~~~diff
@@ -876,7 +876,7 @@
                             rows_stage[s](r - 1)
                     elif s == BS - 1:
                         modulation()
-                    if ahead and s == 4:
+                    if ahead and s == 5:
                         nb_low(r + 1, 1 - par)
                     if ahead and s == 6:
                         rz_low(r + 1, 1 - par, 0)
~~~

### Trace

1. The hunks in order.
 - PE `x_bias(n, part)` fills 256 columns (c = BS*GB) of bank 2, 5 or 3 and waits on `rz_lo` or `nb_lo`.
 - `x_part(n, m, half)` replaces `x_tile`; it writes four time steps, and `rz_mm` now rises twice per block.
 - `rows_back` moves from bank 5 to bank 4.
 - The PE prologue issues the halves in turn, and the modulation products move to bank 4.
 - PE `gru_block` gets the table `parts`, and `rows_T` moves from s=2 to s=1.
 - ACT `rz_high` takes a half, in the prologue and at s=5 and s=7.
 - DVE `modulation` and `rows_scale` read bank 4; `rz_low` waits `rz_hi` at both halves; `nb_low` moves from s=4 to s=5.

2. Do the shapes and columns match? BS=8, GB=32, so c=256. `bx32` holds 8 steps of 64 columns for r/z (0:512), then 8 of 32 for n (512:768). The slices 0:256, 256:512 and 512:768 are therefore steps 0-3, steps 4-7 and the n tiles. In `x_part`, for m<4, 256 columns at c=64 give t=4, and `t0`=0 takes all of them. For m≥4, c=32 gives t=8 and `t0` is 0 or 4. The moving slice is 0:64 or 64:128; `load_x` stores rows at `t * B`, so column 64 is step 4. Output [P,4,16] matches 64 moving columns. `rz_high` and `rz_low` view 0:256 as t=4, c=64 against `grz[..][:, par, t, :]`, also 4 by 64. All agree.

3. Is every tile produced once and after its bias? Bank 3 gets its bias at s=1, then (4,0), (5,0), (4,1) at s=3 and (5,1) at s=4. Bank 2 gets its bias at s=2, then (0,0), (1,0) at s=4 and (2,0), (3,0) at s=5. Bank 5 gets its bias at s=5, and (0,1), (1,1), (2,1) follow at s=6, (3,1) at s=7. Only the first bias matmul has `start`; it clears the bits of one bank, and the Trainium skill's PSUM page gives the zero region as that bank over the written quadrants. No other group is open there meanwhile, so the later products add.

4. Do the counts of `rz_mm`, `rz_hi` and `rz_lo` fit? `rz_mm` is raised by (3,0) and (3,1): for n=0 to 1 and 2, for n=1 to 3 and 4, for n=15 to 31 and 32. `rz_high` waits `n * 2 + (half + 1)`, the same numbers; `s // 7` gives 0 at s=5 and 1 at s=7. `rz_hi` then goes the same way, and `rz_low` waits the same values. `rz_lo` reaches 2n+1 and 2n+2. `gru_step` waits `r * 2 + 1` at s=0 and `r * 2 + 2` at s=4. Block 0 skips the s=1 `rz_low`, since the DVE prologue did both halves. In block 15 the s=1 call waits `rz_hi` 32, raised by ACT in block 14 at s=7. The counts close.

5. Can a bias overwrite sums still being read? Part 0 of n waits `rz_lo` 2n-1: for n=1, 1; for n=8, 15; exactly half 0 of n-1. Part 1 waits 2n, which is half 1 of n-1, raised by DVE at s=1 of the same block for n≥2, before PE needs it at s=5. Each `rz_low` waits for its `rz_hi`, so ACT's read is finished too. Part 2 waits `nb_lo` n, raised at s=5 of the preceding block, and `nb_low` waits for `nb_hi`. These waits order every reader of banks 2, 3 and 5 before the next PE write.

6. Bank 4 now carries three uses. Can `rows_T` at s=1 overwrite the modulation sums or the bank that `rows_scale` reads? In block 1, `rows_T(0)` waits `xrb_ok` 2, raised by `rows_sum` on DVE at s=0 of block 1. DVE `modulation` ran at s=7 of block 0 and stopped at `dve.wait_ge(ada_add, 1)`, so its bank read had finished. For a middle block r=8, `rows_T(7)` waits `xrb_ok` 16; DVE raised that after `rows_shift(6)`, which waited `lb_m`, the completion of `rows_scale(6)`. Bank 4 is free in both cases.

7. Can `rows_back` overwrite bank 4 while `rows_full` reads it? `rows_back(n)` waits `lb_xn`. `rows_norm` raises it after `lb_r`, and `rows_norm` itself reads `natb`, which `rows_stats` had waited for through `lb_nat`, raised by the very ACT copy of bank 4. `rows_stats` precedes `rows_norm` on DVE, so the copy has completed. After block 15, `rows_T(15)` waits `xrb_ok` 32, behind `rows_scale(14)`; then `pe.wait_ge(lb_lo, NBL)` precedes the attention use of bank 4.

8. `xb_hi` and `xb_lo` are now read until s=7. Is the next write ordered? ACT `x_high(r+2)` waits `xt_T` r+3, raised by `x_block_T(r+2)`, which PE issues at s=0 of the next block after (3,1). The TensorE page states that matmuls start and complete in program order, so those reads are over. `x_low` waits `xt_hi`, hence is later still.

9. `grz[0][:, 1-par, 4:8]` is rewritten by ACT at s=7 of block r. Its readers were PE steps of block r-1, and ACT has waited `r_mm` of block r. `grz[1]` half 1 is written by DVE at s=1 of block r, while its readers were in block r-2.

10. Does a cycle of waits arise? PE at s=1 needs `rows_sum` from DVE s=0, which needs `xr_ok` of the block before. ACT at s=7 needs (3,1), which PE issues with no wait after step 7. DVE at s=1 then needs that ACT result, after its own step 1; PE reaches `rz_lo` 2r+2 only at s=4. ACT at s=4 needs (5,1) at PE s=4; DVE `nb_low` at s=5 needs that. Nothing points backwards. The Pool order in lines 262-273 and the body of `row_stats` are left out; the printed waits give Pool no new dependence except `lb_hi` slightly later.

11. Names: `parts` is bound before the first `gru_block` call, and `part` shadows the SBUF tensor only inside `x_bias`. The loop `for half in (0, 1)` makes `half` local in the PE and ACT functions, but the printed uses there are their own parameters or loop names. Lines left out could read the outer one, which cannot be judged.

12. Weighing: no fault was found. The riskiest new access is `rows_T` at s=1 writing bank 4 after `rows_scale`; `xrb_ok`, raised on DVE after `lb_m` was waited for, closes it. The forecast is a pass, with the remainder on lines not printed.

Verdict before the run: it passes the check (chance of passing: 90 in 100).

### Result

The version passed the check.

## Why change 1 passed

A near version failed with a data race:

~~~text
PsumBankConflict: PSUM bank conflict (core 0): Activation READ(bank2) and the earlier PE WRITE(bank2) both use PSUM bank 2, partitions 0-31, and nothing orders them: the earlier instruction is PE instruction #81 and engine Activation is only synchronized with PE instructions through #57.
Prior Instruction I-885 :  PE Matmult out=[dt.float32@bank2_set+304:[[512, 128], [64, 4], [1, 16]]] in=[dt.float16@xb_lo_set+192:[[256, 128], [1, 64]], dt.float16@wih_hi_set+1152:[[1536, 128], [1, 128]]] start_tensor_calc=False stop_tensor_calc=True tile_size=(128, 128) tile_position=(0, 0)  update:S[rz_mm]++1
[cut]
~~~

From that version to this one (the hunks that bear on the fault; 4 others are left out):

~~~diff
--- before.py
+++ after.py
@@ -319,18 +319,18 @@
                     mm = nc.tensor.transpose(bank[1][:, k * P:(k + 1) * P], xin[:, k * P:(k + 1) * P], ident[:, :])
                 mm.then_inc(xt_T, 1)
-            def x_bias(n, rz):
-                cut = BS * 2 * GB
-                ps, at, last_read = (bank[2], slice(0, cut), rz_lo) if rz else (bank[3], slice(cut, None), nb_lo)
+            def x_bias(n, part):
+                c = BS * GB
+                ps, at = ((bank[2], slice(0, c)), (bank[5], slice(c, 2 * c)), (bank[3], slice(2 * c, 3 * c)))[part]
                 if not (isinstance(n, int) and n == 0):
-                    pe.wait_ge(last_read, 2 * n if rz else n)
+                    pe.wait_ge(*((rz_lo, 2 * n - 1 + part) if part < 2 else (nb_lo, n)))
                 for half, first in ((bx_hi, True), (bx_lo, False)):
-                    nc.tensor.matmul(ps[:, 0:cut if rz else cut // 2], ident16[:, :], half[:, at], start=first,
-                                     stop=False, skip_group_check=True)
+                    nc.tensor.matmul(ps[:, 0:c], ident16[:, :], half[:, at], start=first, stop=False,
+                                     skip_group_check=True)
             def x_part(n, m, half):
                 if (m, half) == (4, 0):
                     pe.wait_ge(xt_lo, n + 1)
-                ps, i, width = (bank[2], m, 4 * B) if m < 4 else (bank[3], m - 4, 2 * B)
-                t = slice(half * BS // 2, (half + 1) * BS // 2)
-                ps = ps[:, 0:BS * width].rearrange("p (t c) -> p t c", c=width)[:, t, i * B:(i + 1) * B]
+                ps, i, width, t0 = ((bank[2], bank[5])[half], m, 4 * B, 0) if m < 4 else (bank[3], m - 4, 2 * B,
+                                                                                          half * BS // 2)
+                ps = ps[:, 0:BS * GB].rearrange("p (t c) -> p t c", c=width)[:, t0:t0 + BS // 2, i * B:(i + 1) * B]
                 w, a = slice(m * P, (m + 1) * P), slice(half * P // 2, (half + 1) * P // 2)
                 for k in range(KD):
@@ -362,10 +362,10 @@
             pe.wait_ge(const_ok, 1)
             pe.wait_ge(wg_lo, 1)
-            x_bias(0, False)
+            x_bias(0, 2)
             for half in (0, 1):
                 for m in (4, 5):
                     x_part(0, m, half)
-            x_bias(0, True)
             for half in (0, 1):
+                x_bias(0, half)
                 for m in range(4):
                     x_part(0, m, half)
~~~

========

*Work task*
The answer should be one number: how many lines of the data above contain "same".

*Exercise result*
2